There are many areas of ACFI that can be examined to not only drive better care outcomes but also ensure funding entitlements are appropriately claimed. In this discussion two such areas will be considered as an idea of how and why we need to develop better management strategies for ACFI assessment and claiming.
Pain management in the aged care setting is not only significantly under claimed in ACFI but could be considered to be undermanaged if ACFI claims are used as an indicator. According to the Department of Health and Ageing article Clinical Measures of Quality of Care and Quality of Life in Residential Aged Care Homes, March 2008, the prevalence of pain in residents in residential aged care facilities is as high as 70-80%. Pain management strategies such as heat packs, therapeutic massage and TENs machines not only provide positive management strategies but can also be claimed directly under ACFI 12 in three areas. If these strategies were to be introduced one would expect to see a significant increase in claim under ACFI 12. The ACFI Complex Needs benchmarking results show the progress being made at TLC.
Overall Corporate Management Report TLC ACFI Complex Needs Scores
There are many initiatives that can be implemented across organizations. One such example is the proactive approach TLC has made towards managing pain in their facilities. Pain management at TLC facilities has gone well beyond the administration of analgesia with many of the sites running regular pain management clinics for the residents.

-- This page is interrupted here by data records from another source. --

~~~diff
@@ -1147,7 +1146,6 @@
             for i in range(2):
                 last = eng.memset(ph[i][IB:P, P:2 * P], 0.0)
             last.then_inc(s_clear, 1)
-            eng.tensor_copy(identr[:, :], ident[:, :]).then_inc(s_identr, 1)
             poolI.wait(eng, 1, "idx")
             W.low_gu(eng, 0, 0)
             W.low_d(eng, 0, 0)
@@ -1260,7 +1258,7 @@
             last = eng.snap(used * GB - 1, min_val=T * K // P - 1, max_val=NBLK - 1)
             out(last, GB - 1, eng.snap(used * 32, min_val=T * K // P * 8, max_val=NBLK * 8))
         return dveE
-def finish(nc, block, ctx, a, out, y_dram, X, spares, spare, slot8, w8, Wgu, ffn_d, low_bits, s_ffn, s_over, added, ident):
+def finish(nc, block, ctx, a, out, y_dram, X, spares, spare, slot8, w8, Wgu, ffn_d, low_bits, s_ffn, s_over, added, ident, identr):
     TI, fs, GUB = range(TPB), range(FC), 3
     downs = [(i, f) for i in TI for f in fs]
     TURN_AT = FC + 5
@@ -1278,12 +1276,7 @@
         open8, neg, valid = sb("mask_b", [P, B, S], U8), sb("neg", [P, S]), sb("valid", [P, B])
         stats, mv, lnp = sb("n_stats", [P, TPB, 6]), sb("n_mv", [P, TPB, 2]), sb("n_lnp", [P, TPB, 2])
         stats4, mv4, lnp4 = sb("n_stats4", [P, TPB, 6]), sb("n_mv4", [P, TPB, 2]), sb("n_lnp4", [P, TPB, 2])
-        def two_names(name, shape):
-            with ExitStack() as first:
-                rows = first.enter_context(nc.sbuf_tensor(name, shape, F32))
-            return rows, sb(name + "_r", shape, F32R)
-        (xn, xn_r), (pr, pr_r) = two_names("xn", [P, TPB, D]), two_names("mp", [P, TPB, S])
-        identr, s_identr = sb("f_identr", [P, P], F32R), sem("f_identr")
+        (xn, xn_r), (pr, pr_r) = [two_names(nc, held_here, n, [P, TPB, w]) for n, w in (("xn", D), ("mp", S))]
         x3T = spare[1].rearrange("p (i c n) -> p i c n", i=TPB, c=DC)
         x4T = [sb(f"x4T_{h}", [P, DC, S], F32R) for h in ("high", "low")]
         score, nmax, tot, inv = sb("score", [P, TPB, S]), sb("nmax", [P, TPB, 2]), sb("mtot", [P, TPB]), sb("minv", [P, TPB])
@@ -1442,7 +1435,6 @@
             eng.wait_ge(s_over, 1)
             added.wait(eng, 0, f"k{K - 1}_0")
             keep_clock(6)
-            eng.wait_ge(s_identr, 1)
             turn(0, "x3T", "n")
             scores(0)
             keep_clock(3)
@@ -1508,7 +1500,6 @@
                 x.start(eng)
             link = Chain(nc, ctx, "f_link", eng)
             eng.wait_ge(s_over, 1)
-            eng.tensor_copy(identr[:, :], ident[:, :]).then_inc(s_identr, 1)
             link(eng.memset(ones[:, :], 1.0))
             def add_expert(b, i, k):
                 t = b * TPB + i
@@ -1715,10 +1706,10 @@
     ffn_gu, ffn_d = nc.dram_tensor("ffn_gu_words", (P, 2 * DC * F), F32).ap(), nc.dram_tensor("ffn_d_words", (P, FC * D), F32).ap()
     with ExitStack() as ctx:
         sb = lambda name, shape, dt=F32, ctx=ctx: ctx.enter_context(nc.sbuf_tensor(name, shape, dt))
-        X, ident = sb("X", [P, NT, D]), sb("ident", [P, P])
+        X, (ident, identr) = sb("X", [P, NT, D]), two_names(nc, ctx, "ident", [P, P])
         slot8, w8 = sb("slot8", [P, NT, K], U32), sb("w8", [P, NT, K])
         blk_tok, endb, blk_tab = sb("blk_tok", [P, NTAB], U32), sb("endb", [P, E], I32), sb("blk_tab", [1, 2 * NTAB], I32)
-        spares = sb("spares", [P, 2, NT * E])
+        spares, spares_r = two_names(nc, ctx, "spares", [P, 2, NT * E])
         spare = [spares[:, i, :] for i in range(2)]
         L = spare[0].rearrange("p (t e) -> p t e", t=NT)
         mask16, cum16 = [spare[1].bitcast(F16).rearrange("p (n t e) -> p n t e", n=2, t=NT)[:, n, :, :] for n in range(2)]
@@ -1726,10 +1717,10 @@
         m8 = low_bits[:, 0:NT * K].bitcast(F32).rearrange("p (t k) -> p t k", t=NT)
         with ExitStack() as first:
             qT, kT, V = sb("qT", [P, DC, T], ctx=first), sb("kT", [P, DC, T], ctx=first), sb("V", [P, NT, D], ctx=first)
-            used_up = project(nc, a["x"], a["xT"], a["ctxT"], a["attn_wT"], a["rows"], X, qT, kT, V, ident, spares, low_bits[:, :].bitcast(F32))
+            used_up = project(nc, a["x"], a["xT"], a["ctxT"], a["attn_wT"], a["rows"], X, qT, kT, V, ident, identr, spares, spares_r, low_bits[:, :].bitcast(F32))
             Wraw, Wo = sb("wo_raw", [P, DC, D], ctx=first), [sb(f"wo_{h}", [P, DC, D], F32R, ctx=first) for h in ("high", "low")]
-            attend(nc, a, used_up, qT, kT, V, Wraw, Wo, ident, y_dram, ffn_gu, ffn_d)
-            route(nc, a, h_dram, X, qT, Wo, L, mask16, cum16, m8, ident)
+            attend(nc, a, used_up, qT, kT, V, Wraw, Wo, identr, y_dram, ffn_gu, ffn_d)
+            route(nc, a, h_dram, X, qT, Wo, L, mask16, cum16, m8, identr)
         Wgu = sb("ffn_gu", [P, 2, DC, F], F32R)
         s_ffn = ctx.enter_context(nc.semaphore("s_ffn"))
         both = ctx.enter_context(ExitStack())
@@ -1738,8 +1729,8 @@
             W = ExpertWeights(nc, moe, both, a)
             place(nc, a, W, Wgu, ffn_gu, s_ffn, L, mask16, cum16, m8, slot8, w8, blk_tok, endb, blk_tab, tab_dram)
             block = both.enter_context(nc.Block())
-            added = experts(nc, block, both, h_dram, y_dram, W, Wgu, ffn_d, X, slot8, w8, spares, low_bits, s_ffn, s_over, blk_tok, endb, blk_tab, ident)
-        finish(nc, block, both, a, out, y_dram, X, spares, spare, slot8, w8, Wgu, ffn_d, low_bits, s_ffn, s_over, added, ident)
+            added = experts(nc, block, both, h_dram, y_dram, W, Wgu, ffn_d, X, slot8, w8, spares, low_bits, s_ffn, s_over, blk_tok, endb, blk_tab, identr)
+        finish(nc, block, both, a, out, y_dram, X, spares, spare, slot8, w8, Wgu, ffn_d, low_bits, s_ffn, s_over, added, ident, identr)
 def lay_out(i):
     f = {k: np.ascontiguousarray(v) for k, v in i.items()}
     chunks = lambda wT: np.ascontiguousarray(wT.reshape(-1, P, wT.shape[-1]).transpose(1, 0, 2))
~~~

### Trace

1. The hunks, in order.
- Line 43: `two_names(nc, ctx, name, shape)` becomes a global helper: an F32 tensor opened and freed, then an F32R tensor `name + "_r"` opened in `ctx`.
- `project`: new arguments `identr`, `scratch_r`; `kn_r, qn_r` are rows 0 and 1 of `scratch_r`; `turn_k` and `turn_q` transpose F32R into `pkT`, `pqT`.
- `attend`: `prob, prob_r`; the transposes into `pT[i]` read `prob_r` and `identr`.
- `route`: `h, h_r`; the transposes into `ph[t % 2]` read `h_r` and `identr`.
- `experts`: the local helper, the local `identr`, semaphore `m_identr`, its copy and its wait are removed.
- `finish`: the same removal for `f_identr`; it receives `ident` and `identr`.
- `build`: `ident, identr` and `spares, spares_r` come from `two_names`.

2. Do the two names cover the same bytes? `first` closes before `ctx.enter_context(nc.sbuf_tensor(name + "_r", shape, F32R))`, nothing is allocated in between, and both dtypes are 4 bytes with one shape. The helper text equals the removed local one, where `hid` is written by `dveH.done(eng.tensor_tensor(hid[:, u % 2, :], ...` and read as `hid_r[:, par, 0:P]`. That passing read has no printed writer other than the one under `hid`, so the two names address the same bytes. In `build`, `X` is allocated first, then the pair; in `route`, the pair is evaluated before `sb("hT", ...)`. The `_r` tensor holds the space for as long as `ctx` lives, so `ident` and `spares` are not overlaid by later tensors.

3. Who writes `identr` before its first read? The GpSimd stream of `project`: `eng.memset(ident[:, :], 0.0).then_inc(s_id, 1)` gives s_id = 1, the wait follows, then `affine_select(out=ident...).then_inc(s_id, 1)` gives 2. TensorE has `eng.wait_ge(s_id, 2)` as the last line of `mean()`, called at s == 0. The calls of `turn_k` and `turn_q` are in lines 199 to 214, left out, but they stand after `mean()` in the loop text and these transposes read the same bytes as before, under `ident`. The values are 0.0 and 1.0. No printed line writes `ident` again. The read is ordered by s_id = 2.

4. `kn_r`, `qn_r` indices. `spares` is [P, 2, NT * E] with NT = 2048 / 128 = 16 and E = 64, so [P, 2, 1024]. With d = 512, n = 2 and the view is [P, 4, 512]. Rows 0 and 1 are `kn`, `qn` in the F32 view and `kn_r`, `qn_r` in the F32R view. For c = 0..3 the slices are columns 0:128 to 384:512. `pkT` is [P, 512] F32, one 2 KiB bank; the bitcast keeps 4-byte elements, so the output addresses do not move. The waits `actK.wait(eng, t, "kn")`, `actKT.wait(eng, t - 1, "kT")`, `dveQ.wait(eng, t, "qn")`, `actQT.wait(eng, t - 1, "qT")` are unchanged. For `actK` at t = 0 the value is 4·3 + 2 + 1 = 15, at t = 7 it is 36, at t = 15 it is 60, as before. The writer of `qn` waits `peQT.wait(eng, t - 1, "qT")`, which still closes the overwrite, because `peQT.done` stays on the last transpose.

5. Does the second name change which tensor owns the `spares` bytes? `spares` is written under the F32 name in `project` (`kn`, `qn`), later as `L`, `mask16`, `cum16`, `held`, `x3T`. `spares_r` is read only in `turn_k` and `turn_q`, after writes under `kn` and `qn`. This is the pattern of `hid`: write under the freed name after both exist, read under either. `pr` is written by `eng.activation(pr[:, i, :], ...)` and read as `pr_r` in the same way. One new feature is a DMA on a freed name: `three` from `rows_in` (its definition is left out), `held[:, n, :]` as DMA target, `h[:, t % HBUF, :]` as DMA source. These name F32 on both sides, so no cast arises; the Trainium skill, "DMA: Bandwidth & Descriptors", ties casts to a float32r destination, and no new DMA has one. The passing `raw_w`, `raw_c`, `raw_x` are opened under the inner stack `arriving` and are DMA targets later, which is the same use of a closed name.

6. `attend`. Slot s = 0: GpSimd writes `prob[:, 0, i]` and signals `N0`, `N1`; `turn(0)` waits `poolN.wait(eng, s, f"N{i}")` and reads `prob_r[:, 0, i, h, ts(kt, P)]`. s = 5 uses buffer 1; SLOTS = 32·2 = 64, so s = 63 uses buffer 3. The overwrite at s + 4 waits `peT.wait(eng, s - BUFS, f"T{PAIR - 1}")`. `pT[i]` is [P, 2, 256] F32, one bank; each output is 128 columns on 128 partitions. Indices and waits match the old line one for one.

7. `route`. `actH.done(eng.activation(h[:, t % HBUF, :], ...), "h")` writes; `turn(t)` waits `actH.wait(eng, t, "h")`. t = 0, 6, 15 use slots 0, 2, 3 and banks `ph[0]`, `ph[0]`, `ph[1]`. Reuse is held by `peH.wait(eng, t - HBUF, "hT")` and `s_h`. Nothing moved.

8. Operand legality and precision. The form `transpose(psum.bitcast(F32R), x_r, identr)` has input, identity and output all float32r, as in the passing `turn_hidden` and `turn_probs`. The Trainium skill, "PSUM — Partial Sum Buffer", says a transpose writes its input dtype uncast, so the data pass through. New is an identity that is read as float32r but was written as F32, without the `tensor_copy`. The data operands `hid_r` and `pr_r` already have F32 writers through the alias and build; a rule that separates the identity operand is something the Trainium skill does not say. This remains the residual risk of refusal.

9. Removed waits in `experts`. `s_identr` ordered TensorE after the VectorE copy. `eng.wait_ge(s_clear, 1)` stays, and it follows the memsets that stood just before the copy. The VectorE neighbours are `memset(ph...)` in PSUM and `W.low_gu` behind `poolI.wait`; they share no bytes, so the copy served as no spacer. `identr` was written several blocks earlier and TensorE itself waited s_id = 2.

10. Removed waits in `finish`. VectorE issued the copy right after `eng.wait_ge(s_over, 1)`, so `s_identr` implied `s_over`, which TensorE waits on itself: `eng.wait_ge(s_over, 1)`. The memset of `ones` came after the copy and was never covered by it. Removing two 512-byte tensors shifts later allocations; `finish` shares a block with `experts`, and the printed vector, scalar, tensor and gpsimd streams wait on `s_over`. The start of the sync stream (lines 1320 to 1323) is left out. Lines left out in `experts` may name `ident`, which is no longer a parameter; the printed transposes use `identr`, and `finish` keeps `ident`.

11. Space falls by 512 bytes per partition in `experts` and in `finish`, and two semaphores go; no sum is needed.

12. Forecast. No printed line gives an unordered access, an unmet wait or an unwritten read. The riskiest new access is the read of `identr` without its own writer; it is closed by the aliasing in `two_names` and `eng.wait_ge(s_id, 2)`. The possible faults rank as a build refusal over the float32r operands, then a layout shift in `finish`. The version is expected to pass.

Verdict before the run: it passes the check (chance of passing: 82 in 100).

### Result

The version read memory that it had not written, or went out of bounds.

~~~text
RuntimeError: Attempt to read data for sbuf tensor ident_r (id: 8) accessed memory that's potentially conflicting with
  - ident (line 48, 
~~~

The management of depression in the elderly person in the residential aged care setting has been further supported by the Department of Health and Ageing by the implementation of the compulsory assessment tool, the Cornell scale for depression assessment which is used under ACFI 10. Not only does the introduction of this assessment tool allow us to acknowledge depression in our elderly but also provides an accurate depiction of the degree of depression the resident is dealing with.
A recent interaction I had with a carer within a residential facility further highlighted the need for insistence of the use of this tool. During a review of an ACFI pack ready for submission I asked a nurse why she had not done a Cornell assessment on one of the residents. She stated that she has spent some time with the resident and she seemed fine to her. I explained to her that this is why we have the Cornell as a tool to assess depression because we as geriatric nurses do not have the expertise to identify the often subtle signs that depression often manifests in. A Cornell was subsequently completed on the resident resulting in a medium score of 18. A score of 18 using the Cornell depression scale would indicate moderate interference with a person's ability to function and participate in regular activities.
In a report to the Australian Government Department of Health and Ageing, the Hammond Care Group described the results of the Challenge Depression Project examining the management of depression in residents of aged care homes in Australia (2004c). The findings were that 51 per cent of high care and 30 per cent of low care residents who were able to complete the Geriatric Depression Scale were depressed; and 38 per cent of high care and 26 per cent of low care residents who were able to complete the Cornell Rating Scale (for the severely cognitively impaired) were depressed. The figures alone place a strong emphasis on the need to introduce compulsory completion of Cornell assessments within the residential setting to not only make sure a resident's depressive state is assessed but to also ensure funding entitlements are being claimed.
TLC's success in obtaining funding entitlements using ACFI can be attributed to the provision of significant resources that have been directed toward the management of ACFI.
Furthermore, TLC has developed a holistic approach to people, processes and skills that ensures ongoing education and communication regarding ACFI. This we feel guarantees better care and revenue outcomes. Win-Win and a bit more TLC!!